Julie Wellings
-
"Przesmyk centaura" to już czwarty tom z serii "Xanth", czyli jednego z najbardziej kultowych cyklów fantasy. Jego autorem jest nie kto inny, jak Piers Anthony. Tym razem książka skupia się na postaci Dora, który postanawia wyruszyć na poszukiwanie króla, który jak się okazuje zaginął. W tej części czeka na nas znany nam już dobrze Czarodziej Humfrey, i kolejna przeszkody, które nasz bohater będzie musiał pokonać, aby dotrzeć do celu. Góry, Gorgona... a to dopiero początek jego przygody. W co on się wplątał...

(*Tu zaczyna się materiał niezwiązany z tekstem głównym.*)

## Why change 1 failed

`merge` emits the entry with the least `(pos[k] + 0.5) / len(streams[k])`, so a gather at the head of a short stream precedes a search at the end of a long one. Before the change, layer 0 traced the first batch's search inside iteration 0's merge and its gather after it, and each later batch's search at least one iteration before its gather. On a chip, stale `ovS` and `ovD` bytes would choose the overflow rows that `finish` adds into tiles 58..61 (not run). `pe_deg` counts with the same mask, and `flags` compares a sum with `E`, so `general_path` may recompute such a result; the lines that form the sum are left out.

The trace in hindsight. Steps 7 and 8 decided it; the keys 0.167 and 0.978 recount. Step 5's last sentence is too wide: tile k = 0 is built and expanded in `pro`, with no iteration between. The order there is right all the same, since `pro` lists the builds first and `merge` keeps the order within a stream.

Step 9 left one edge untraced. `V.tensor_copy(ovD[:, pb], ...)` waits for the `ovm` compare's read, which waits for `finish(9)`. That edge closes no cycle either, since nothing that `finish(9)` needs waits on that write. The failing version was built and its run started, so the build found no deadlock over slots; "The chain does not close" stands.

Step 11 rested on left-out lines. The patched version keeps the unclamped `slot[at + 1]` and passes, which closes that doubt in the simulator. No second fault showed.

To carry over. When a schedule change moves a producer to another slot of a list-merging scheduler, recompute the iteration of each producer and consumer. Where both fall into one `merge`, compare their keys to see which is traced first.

W tej serii został wykorzystany typowy motyw od zera do bohatera. Nasza postać musi stoczyć wiele walk i pokonać przeciwności losu, aby osiągnąć swój cel. Sztampowe? I to bardzo. Ale nie zapominajmy, że z jakiegoś powodu wielu pisarzy przed i wiele po Piersie Anthonym wykorzystywało ten sposób kreacji. Nie jest on zły, ale już trochę nudny. Jednak trzeba wziąć też pod uwagę, że owy autor dość wcześnie wykorzystał tę opcję. Ja osobiście nie przepadam, za takim szablonem fabuły, bo jest on jednym z najbardziej przewidywalnych. Nie oszukujmy się. Nie ważne, jak bardzo źle wiodło się Dorowi. I tak wiemy, że ze wszystkiego wykaraska i wyjdzie obronną ręką, bo tak po prostu musi być. Dlatego też „Przesmyk centaura" nie należy do najbardziej oryginalnych i ciekawych opowieści, ale trzeba przyznać, że czyta się go szybko. Głównie dzięki niesamowitemu uniwersum, które wykreował pan Anthony.

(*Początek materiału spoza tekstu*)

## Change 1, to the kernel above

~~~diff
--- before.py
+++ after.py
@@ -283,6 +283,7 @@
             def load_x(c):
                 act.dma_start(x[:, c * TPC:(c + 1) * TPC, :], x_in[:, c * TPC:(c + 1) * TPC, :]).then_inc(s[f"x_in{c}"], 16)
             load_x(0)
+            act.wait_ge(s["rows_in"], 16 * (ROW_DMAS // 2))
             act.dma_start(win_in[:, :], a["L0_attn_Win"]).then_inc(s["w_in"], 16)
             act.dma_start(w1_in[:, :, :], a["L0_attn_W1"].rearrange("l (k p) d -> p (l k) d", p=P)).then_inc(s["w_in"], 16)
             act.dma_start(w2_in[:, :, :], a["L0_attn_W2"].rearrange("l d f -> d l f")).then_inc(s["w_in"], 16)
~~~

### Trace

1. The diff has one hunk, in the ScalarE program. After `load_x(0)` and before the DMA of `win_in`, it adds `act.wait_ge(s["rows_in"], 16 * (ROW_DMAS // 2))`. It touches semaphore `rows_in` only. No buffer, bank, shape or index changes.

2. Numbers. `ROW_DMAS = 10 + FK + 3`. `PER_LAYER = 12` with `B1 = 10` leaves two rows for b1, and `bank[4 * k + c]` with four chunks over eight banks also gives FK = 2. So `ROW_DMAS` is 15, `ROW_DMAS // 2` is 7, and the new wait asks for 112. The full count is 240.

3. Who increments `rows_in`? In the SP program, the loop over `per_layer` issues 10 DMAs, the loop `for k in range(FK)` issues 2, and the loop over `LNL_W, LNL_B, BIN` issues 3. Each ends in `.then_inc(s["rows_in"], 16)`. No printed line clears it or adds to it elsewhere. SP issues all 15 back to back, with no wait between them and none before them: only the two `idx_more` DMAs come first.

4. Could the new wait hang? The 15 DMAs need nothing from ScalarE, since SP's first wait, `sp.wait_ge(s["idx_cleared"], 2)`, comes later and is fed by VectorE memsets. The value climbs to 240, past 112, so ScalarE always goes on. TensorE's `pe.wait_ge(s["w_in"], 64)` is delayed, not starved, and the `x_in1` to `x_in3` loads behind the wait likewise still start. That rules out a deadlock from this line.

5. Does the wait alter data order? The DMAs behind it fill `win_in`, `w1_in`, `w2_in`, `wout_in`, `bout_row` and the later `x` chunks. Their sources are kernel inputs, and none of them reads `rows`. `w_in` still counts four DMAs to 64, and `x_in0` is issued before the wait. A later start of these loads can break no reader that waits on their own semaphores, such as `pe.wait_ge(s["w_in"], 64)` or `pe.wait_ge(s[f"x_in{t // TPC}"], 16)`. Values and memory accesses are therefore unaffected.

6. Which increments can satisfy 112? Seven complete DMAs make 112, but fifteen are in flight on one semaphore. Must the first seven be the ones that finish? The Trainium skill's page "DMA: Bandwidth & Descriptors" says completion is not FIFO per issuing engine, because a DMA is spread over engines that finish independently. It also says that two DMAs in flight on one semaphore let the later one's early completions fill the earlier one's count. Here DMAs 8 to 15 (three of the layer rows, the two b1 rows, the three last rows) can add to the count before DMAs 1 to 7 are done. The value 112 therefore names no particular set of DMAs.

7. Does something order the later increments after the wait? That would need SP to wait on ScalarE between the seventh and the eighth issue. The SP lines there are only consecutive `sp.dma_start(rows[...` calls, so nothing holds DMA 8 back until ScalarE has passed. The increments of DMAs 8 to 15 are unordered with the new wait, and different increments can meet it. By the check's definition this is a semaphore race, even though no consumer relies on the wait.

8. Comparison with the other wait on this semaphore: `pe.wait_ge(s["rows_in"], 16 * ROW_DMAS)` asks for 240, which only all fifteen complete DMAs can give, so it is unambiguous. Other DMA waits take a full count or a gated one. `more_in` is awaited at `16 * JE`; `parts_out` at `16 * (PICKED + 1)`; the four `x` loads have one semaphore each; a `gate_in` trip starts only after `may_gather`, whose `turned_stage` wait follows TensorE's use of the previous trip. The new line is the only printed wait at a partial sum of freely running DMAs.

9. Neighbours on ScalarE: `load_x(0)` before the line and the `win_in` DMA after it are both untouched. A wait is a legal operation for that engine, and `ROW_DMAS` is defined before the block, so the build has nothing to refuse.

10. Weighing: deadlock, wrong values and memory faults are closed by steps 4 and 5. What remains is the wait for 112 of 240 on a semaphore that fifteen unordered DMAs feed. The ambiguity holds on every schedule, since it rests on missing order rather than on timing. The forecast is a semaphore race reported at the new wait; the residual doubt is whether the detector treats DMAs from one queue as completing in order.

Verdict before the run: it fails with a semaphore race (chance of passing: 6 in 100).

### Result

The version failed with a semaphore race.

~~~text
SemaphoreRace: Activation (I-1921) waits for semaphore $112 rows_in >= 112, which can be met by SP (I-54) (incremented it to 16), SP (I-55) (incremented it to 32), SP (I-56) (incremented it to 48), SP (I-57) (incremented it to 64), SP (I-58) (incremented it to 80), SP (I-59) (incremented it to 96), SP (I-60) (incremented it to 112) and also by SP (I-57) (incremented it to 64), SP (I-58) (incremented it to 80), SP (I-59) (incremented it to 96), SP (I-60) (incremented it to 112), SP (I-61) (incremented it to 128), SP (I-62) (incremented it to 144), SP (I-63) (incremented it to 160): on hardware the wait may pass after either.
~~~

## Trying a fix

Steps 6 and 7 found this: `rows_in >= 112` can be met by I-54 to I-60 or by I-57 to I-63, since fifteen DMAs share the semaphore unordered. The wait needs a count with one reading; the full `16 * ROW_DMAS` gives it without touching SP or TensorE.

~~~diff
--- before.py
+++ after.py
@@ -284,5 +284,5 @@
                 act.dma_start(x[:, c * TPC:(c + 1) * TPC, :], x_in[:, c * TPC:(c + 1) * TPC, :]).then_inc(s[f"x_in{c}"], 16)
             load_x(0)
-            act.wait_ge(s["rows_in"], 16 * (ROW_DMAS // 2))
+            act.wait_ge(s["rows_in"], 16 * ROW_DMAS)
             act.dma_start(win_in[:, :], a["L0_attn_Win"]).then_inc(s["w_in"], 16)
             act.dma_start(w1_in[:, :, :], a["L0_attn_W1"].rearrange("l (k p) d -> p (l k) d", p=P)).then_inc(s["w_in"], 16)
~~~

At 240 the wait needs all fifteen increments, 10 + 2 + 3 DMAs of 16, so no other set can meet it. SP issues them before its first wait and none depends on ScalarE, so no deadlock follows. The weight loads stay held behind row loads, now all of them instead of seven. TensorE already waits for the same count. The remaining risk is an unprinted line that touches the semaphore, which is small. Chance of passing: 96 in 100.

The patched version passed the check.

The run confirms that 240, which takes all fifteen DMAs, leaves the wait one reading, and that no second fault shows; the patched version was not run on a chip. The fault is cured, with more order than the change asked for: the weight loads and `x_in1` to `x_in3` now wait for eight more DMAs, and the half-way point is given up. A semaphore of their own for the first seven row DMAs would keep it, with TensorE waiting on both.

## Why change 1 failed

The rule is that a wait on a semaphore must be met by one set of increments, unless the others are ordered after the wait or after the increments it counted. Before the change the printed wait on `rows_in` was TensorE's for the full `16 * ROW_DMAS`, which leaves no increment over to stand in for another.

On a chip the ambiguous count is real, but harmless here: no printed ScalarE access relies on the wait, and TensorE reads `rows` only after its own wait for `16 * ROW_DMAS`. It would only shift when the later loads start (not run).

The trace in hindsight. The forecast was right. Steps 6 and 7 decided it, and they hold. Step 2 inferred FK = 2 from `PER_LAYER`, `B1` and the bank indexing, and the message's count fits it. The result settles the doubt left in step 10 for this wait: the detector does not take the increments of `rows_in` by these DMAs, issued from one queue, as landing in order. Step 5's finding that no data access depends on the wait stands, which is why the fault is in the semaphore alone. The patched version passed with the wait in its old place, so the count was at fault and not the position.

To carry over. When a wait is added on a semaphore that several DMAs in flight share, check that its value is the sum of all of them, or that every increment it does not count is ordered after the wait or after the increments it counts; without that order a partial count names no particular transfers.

Xanth to na pierwszy rzut oka zwykła fantastyczna kraina. Centaury, zamki, magiczne stworzenia. W sumie normalność dla każdego czytelnika fantasy prawda? Mnie ona jednak zachwyciła. Nie należy ona do tych najbardziej skomplikowanych. Zasada jest prosta. Albo posiadasz magiczne zdolności, albo cały jesteś magiczny. To ma sens prawda? Piers Anthony urzekł mnie jednak czymś innym – historią. Każda rasa, każde zaklęte miejsce ma swoją własną opowieść. W tej książce nie ma czegoś takiego, że coś po prostu powstało, nie. Wszystko stoi tu a nie gdzie indziej z jakiegoś powodu i to mi się podoba. Autor nie przyjął pozycji: „bo tak", tylko tłumaczy swój świat czytelnikom, dzięki czemu nie wydaje on nam się tak obcy. Dzięki temu zabiegowi to uniwersum staje się bardziej swojskie i przytulne. Wiemy czego możemy się spodziewać, ale jednocześnie zdajemy sobie sprawę, że pisarz stworzył sobie nieograniczony pole do popisu. I to trzeba docenić.
To dopiero czwarty tom z 33 części, a już mamy wrażenie, że pisarz się powtarza. O ile pierwsze dwie książki naprawdę mi się spodobały, to niestety teraz jest coraz gorzej. Ilość powieści z cyklu „Xanth" przeraża mnie i doskonale zdaję sobie sprawę, że n i g d y ich wszystkich nie przeczytam. Jeżeli już w „Przesmyku centaura" co jakiś czas doświadczamy deja vu, to nie wróży dobrze, dla kolejnych tomów. Naprawdę wątpię, by ktokolwiek dotrwał do końca tej historii. Z drugiej strony wiem, że ta seria ma dużą grupę fanów, co trochę mnie dziwi. Jeśli należycie do nich, to śmiało zachęcam was do sięgnięcia i po tę pozycje. Jeżeli jednak jak ja już przy trzecim tomie prawie zasypialiście, to radzę wam, byście lepiej odłożyli pana Anthoniego na bok i zajęli się czymś innym. Nie warto ryzykować.